Now, on to our second quarter results.
We’re happy to report that we continued to lead the sector once again in year-over-year same-store revenue, NOI and core FFO per share growth, facilitated by our differentiated PRO structure and portfolio.
The self storage industry continues to benefit from the growing economy, which is helping to fuel demand growth and partially offset the impact from new supply. Although recent market data suggests that the pace of new deliveries nationwide is declining, it’s not declining quickly, which is continuing to provide headwinds for the sector as a whole, especially in the primary MSAs.
That said, we’d like to highlight a few key points about our portfolio, which gives us confidence in the outlook for NSA. First, we have greater exposure to the secondary markets than our peers, and those secondary markets have experienced significantly less supply growth in this current development cycle. We estimate 39% of our stores are currently affected by new supply in the 5-mile trade area. And we believe our secondary markets will continue to see less new supply than the primary markets, given that many of the secondary markets have lower average rents per square footprint. These lower rates don’t make new development nearly as attractive to developers.

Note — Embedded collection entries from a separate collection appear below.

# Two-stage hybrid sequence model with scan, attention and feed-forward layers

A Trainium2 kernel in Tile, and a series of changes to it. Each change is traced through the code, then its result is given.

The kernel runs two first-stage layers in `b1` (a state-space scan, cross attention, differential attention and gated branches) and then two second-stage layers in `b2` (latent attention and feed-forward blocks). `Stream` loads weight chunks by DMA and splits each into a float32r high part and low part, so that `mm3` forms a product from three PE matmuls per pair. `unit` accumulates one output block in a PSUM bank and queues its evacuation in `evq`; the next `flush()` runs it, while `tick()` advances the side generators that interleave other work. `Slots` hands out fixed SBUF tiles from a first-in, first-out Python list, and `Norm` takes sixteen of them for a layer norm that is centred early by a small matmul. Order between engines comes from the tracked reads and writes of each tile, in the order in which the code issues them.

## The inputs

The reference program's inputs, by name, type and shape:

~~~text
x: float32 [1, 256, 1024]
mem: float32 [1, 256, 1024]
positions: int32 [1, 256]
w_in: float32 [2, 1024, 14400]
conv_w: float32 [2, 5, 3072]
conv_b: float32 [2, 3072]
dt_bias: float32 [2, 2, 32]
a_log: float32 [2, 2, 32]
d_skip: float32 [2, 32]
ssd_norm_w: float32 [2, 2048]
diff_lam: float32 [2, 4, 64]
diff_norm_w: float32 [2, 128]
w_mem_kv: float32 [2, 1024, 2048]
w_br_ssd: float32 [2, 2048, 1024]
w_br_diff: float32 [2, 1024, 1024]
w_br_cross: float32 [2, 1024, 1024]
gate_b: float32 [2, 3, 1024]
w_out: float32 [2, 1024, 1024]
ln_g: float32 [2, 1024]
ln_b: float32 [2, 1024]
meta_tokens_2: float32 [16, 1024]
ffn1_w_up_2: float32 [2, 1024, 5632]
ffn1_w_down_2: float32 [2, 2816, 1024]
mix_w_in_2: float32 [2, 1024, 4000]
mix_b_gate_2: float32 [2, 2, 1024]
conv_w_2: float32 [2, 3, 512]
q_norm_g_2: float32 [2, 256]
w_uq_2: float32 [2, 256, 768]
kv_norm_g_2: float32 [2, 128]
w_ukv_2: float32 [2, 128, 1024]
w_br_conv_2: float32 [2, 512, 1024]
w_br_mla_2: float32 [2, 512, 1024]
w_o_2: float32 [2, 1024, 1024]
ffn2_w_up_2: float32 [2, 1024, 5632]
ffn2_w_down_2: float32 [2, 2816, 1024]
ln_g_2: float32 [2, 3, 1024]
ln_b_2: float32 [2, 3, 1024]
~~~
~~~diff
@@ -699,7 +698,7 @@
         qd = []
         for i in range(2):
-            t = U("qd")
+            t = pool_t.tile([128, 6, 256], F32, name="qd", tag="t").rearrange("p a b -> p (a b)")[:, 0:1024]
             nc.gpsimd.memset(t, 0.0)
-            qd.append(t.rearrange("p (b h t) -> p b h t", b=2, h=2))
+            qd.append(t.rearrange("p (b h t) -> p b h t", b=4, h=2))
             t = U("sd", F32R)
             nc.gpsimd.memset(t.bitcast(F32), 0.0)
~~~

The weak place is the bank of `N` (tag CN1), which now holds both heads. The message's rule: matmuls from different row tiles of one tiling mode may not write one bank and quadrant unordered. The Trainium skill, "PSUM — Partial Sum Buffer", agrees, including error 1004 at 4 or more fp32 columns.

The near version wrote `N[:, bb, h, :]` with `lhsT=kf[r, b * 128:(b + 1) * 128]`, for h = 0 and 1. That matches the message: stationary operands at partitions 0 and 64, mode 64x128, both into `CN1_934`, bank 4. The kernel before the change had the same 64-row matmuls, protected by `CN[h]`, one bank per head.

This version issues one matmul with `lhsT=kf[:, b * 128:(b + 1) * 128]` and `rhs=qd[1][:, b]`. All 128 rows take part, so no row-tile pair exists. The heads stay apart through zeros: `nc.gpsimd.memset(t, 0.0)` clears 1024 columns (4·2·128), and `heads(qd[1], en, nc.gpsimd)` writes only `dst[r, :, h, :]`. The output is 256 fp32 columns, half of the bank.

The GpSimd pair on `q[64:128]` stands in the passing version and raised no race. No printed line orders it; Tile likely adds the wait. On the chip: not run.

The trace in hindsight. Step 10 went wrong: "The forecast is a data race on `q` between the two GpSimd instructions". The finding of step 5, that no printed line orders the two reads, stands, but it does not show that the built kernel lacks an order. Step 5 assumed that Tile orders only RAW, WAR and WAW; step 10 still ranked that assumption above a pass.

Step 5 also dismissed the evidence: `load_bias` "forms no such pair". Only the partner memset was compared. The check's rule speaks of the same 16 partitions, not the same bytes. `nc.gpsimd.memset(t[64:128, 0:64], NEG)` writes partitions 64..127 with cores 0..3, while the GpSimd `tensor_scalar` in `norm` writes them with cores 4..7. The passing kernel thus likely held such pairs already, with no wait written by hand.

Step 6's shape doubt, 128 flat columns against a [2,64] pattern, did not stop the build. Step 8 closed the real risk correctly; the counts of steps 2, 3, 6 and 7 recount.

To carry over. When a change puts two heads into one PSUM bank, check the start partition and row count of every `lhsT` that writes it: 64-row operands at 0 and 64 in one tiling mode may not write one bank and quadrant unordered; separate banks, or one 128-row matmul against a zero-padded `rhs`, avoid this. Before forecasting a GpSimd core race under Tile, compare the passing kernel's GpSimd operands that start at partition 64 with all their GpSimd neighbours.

Second, in primary markets such as Riverside, San Bernardino, Atlanta, and Dallas-Fort Worth where we have several facilities, we tend to have a higher percentage of single-storey drive-up facilities, relative to our peers. The new supply coming on line is generally multistory, climate controlled, higher priced per square foot units. These new facilities often are not direct competition to our facilities, given they are significantly different product type. As such, we often see less negative impact from this type of new supply. And finally, we continue to benefit from very significant geographic diversity in our portfolio.
Given these factors, we’re optimistic that we’ll continue to deliver solid results, despite the elevated new supply.
Contributing to the strong results, we remain active on the acquisition front, having acquired 24 properties for $185 million in the second quarter, bringing year-to-date acquisitions to almost $400 million. Our summer leasing season has been slightly above normal, with higher occupancy year-over-year, although that delta has narrowed subsequent to quarter end, as we expected. As such, we’re well-positioned for the back half of the year. The favorable year-to-date and expected second half performance is reflected in our updated guidance, which is positive across the board, despite tougher comps in the second half. We believe our sector-leading same-store NOI and core FFO per share growth should result in a more favorable valuation for NSA shares.
On average, fundamentals in our portfolio remain healthy. We continue to push mid-to-high single-digit rent increases to our in-place customers, which is currently a key driver of our revenue growth. We’re further encouraged by our occupancy gains in the second quarter, which were consistent with the first quarter. And we expect that the strength of our PRO structure combined with our constantly evolving revenue management and internet marketing systems will provide additional operational upside, going forward.
The combination of strong external growth and robust same-store NOI growth gives us confidence that we will continue to achieve year-over-year, double-digit percentage growth in core FFO per share to lead our sector in 2019.
With that, I’ll now turn the call over to Tammy.
Thank you, Arlen.
We continued to deliver solid results as our second quarter core FFO per share of $0.38 represents growth of 11.8% over the prior year period. This growth was fueled by a combination of strong same-store NOI growth, strong acquisition volume and growing fees from JV platform.
For the second quarter, same-store NOI increased by 5.5%, driven by growth in same-store revenues of 4.7%, and property operating expense growth of 2.8%. We continued to push rate increases on existing tenants, which resulted in a 3.8% increase in average annualized rent per square foot.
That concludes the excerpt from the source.